Neighborhood Notes: Cheap movie tickets, juggling clowns, and theater classes

Whew, it’s been a busy week, everyone. A city-wide basketball championship parade and countless Pride events – and there’s still no sign of the fun slowing down. Whether you’re ready to cuddle into bed or let loose during a night out, there’s plenty to do.

We’ve created a full guide to Pride here, but if you want to avoid the crowds, there are still other events for you to choose from.

The Castro Theater Turns 10

The Castro Theater is celebrating its centennial anniversary with a gift to movie-goers: admission to five of San Francisco’s most revered films for $1 a ticket. The day’s screenings include well-known movies like the wildly-beloved Mrs. Doublefire (1993) starring Robin Williams, and films that may be unfamiliar to a modern audience like San Francisco (1936).
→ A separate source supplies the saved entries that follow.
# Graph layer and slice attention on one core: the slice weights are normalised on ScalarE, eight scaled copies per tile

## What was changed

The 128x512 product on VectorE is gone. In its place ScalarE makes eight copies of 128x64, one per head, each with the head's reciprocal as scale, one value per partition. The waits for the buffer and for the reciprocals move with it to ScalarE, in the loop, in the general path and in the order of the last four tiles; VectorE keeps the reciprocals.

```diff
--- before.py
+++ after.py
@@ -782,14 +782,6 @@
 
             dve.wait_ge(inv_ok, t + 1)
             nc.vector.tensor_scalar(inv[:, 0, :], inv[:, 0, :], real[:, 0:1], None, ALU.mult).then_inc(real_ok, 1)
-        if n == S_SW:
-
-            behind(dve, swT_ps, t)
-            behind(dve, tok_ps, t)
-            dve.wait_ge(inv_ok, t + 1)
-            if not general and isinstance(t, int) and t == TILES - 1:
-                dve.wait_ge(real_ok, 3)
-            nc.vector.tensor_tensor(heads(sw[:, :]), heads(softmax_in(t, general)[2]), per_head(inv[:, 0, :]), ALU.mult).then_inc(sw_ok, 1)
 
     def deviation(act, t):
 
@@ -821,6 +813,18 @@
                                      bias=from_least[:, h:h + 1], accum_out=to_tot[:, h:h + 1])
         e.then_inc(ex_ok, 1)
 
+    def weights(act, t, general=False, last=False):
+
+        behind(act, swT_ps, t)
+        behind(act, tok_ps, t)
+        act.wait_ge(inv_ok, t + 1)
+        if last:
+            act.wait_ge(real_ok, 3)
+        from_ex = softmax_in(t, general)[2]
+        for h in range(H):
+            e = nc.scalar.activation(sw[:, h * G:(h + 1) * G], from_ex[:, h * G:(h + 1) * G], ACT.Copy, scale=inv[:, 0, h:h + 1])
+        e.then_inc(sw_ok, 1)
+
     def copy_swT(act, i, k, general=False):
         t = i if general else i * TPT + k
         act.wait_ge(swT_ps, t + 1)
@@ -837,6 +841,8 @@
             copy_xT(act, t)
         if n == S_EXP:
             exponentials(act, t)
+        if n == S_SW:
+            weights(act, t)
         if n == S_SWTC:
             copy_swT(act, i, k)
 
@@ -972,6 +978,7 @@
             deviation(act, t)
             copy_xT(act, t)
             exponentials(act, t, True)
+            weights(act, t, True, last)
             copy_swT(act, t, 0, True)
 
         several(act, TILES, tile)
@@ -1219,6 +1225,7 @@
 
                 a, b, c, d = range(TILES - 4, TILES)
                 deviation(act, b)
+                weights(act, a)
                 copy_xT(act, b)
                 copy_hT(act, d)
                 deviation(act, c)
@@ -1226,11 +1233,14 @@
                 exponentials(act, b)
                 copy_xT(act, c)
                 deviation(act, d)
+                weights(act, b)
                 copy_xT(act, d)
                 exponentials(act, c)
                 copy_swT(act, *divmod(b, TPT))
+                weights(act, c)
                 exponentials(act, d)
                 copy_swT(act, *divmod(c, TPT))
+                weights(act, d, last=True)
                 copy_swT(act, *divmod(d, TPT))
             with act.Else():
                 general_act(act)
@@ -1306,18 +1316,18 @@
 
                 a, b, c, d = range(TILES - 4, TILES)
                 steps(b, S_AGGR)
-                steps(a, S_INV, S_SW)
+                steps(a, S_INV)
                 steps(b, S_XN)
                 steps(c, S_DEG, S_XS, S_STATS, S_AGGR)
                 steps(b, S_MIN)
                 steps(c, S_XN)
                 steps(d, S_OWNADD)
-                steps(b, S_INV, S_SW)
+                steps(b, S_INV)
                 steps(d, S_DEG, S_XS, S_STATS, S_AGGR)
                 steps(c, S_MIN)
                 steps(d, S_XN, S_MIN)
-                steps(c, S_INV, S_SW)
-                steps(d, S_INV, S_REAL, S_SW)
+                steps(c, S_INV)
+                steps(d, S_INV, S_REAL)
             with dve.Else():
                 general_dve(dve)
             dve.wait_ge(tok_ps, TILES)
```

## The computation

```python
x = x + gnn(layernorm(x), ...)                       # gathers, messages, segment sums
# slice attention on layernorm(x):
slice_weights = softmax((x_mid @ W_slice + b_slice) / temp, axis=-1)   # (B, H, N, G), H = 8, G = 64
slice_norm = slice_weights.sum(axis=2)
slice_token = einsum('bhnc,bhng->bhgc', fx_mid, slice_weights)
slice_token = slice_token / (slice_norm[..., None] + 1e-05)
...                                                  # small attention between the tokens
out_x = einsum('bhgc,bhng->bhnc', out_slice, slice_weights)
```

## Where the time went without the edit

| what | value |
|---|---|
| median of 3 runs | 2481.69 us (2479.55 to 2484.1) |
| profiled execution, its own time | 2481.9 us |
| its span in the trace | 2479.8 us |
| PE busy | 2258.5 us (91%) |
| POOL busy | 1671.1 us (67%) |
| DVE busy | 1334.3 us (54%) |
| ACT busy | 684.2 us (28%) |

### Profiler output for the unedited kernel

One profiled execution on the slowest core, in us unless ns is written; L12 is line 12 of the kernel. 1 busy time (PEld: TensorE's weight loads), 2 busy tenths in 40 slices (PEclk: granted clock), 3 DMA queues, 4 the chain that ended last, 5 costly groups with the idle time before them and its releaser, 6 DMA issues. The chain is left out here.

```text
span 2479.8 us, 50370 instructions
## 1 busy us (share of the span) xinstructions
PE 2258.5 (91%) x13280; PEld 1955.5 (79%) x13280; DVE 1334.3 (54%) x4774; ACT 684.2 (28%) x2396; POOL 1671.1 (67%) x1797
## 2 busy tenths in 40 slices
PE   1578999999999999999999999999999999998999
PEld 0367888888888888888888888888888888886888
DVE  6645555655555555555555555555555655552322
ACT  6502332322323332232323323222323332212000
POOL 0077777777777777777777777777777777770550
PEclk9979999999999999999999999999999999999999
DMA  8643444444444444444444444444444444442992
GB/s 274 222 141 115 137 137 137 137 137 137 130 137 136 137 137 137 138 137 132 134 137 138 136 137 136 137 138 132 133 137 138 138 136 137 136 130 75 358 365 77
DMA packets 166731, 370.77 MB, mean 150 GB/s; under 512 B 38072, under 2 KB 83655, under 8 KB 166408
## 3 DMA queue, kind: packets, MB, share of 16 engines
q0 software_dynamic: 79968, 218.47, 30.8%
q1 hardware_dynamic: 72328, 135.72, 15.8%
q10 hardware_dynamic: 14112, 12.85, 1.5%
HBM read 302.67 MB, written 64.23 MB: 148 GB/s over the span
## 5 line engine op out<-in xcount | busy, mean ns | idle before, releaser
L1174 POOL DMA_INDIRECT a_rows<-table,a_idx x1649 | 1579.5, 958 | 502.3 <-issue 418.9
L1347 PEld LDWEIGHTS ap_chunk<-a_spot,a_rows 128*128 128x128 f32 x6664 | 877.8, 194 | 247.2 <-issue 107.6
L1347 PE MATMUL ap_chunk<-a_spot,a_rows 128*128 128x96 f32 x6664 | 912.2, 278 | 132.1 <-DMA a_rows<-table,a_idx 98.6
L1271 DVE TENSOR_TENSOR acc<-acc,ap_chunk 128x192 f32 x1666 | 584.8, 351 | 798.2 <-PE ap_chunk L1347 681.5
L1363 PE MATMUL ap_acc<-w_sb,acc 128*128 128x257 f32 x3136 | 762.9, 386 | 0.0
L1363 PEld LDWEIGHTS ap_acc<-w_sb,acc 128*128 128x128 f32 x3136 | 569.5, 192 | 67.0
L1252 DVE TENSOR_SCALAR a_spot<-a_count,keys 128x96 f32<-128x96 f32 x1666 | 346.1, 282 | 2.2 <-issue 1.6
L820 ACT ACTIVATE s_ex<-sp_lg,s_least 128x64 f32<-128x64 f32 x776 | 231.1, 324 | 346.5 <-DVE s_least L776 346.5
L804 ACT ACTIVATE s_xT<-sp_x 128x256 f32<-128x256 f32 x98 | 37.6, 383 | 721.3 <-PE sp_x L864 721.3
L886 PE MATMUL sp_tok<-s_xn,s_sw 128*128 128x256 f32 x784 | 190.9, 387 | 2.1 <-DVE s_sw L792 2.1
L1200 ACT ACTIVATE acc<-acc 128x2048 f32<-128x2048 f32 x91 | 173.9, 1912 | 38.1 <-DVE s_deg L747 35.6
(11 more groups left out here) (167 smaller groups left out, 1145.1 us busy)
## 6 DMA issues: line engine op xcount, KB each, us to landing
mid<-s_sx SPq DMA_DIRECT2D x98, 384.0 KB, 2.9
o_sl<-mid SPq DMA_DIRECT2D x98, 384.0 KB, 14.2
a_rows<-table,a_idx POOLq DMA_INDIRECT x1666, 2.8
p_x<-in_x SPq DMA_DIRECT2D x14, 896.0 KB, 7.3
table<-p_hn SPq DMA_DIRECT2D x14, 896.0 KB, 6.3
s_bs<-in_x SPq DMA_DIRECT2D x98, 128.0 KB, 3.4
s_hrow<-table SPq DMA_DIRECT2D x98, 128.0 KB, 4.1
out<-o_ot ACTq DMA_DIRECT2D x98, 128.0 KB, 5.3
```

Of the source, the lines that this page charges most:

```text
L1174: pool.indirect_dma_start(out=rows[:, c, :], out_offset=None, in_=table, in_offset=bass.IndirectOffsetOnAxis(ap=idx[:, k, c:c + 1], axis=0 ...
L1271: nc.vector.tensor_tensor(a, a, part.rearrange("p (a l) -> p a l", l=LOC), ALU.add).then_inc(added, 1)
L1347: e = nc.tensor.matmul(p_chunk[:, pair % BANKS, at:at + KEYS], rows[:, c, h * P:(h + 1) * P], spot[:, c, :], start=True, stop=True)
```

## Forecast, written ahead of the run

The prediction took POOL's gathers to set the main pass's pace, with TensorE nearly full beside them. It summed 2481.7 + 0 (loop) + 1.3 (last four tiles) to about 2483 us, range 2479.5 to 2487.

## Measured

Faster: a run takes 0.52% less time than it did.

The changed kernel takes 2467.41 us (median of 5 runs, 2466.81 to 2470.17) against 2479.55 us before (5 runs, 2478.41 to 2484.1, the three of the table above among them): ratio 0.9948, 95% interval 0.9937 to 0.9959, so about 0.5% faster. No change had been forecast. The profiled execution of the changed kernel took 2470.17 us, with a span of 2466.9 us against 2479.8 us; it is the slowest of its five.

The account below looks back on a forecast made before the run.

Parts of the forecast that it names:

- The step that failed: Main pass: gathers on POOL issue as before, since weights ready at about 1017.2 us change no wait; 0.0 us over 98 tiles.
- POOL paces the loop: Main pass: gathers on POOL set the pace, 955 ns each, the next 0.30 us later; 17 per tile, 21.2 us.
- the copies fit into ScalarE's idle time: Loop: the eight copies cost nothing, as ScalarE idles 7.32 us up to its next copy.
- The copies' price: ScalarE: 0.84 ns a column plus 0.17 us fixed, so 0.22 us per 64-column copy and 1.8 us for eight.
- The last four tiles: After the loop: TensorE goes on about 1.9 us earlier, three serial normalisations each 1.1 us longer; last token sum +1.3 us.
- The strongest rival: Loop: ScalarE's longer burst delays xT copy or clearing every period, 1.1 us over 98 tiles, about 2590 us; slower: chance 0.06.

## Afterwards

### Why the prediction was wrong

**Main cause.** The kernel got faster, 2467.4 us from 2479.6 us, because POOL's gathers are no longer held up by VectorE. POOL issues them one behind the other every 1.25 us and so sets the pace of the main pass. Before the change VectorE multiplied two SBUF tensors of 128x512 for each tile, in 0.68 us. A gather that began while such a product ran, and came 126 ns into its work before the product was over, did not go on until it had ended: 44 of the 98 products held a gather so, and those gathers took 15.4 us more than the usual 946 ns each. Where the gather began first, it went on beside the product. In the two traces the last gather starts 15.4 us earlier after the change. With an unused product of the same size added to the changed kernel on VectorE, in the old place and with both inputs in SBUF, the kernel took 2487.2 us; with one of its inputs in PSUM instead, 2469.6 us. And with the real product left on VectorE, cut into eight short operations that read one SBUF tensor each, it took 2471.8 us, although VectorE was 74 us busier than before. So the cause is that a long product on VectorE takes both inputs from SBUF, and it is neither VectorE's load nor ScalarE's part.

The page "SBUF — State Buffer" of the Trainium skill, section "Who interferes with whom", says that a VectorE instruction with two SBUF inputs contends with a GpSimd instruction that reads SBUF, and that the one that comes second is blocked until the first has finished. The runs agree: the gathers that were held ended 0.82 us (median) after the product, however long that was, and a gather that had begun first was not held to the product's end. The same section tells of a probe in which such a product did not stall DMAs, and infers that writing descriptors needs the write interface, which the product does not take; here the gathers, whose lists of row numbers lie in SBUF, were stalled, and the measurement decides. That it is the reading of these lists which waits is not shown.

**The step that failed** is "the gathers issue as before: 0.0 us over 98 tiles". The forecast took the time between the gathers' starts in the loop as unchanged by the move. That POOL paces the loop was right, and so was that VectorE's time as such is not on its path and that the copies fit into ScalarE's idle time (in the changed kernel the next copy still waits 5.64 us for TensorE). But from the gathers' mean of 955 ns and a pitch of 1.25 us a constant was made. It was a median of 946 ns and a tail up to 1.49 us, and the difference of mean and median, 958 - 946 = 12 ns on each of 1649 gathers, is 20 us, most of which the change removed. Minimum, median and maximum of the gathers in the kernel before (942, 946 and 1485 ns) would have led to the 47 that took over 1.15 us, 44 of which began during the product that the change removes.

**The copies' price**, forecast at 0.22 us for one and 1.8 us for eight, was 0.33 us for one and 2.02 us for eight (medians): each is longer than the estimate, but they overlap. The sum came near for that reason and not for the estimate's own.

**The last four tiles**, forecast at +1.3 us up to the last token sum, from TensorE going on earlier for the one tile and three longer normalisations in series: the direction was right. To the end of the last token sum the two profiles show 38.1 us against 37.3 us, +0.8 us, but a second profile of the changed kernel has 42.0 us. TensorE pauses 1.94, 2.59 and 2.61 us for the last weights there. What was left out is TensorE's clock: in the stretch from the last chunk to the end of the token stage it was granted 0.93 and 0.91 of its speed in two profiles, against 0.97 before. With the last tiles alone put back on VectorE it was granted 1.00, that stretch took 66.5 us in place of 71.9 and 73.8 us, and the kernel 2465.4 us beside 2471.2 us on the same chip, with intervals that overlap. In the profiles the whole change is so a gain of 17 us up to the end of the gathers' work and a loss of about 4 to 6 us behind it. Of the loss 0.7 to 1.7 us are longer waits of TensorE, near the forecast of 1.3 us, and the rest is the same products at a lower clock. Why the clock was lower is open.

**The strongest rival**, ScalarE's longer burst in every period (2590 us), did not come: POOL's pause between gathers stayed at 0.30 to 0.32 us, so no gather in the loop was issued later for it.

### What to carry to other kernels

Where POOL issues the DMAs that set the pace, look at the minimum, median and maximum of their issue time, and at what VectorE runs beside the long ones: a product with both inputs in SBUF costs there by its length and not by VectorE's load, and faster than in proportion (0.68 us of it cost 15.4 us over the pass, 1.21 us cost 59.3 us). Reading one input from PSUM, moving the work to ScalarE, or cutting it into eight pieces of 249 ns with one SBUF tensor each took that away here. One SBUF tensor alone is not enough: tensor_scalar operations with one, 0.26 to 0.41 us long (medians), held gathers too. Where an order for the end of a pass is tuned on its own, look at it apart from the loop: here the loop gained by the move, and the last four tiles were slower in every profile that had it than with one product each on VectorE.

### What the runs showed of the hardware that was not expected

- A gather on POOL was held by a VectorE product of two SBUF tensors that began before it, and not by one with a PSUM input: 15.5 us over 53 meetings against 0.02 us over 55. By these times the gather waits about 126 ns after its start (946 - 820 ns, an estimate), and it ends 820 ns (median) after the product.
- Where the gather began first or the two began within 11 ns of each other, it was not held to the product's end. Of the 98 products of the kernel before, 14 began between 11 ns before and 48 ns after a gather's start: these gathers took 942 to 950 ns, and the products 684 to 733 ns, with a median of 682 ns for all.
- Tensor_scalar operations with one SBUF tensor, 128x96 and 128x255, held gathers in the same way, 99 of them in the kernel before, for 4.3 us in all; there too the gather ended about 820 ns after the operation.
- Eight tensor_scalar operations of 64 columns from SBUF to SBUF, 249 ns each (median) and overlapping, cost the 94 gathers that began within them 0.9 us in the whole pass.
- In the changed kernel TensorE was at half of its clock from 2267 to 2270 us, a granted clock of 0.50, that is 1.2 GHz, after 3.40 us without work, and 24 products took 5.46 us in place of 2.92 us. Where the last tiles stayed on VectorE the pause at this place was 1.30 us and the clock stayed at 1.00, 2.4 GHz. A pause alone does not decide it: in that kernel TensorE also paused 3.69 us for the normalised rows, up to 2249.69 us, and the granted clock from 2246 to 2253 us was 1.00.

More information about tickets and movie screening schedules can be found here.

The Youngest San Franciscans are eligible to get vaccinated

Families can start getting their children aged 6 months to 4 years old vaccinated, according to a San Francisco Department of Public Health announcement on Tuesday.

To access the vaccine, reach out to your health provider to schedule an appointment or you can visit a city-operated vaccination site nearest to you. Search for a local vaccine site or pharmacy here. The Latino Task Force site at 701 Alabama St. will be administering vaccines until 3 pm on Thursday.

Looking for a new coffee shop?

Grand Coffee, a local coffee joint in the Mission District since 2010, officially opened a new cafe at 2544 Mission St last week. That’s right, more coffee and pastries flowing into the Mission. Stop by to try their specialty drinks (the menu ranges from “cafe-quality decafs” to “sweet, syrupy medium roasts”) or to just feel welcomed.

Donate to SF Urban Film Festival

Want to help out a cause this weekend? SF Urban Film Festival is close to meeting its $20,000 goal to help produce a film “about the need for affordable housing, cultural spaces, and Tagalog bilingual education in SoMa.”